((

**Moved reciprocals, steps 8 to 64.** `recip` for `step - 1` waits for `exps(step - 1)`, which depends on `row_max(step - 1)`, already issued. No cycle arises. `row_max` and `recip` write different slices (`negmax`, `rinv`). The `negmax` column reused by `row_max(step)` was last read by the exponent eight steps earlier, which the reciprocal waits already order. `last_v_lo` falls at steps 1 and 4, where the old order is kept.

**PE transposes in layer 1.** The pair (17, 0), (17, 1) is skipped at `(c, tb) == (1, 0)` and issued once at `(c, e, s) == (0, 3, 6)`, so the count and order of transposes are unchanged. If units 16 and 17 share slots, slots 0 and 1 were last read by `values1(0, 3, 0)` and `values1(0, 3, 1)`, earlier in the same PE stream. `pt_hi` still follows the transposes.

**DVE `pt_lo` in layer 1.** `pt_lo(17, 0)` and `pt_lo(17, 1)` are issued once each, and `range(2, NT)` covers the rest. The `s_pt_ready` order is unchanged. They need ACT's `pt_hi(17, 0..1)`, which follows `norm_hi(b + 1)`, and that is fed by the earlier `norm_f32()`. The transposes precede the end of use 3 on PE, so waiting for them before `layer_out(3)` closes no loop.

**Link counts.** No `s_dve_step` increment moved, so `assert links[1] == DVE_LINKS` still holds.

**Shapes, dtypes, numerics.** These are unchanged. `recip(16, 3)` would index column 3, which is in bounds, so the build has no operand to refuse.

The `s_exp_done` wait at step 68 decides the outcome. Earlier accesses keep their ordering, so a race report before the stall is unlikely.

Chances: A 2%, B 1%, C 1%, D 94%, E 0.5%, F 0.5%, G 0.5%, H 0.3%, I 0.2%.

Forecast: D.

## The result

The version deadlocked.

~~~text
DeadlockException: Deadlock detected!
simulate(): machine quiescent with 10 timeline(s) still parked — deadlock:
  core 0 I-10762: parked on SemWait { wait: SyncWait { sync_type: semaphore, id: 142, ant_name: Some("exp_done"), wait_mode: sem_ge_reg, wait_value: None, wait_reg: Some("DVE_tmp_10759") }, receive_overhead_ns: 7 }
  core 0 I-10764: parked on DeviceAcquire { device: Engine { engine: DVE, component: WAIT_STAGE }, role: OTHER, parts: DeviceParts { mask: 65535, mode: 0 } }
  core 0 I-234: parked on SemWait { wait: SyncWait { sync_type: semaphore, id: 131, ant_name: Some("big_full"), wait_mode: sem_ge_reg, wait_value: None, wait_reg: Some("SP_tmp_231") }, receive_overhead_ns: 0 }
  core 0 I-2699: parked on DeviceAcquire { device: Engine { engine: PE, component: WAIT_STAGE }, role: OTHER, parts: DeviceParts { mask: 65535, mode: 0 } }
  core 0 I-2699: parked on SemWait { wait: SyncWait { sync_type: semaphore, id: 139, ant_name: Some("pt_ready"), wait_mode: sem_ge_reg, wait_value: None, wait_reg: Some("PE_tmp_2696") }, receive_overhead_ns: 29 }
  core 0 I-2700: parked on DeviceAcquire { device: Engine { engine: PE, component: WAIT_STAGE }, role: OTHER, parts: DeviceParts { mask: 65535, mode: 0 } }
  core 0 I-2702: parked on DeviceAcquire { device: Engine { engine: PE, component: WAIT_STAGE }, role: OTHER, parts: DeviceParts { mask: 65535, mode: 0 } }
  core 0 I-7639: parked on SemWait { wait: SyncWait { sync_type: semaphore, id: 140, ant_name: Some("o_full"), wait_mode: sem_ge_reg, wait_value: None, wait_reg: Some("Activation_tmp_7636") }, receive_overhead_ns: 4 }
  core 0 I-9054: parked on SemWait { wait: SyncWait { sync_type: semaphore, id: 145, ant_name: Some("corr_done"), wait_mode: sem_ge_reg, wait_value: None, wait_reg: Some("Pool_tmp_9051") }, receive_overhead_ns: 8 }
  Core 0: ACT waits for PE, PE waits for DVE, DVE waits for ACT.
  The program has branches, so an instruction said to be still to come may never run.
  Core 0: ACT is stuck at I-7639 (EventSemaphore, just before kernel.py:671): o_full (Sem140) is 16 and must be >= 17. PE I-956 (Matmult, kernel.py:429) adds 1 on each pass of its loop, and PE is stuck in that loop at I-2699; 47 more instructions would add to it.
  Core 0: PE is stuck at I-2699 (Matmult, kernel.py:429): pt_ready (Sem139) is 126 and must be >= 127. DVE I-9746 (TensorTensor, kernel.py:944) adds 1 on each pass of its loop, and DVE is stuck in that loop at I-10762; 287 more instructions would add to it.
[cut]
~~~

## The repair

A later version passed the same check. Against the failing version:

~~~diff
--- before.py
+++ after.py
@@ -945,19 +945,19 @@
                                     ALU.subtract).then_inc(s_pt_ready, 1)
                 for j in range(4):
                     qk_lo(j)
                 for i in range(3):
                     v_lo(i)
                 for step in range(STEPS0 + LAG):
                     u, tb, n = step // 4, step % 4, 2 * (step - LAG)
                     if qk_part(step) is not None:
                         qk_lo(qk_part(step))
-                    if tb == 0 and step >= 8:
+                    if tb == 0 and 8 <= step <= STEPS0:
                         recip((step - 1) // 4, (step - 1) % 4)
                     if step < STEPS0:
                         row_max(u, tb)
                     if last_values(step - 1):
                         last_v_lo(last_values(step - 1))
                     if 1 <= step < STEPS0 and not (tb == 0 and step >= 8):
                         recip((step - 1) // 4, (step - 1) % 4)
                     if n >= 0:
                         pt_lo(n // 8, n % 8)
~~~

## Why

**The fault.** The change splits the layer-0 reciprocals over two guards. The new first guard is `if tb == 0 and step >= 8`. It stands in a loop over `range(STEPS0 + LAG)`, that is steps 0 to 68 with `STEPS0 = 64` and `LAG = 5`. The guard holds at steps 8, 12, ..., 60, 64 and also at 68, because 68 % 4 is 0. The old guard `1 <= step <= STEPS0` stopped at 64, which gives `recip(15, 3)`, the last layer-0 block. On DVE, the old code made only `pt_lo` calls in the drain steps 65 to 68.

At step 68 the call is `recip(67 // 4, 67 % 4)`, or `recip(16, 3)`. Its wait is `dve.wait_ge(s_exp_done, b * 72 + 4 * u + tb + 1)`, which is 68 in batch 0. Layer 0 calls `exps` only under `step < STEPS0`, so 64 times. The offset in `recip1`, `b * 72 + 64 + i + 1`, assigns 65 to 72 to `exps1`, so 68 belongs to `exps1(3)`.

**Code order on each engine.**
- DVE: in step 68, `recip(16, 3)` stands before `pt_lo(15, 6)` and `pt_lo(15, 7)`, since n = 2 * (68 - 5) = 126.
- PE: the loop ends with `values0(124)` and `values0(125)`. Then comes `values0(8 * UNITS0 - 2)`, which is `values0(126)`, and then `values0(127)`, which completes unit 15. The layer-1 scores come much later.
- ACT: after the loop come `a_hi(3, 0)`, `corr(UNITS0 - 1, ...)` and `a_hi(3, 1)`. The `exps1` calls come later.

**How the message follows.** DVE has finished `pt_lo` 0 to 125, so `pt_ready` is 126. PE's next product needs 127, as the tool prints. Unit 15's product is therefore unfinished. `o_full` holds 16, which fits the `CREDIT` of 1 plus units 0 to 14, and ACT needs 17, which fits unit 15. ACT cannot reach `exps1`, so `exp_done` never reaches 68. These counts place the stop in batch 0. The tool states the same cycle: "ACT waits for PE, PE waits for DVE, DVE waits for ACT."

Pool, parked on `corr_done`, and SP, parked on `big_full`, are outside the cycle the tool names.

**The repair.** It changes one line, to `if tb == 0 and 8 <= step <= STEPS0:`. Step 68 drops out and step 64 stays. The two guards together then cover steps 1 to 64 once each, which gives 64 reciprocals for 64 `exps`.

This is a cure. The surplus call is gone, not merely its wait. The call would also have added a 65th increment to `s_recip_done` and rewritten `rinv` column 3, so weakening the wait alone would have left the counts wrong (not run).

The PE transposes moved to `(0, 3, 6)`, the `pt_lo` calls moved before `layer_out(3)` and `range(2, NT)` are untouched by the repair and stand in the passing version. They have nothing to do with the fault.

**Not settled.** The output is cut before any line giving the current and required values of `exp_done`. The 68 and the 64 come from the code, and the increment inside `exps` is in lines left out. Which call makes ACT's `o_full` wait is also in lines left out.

))

**Task prompt**
Please copy each line of the material that contains the word "have".

**Solution**
This is a cure. The surplus call is gone, not merely its wait. The call would also have added a 65th increment to `s_recip_done` and rewritten `rinv` column 3, so weakening the wait alone would have left the counts wrong (not run).
The PE transposes moved to `(0, 3, 6)`, the `pt_lo` calls moved before `layer_out(3)` and `range(2, NT)` are untouched by the repair and stand in the passing version. They have nothing to do with the fault.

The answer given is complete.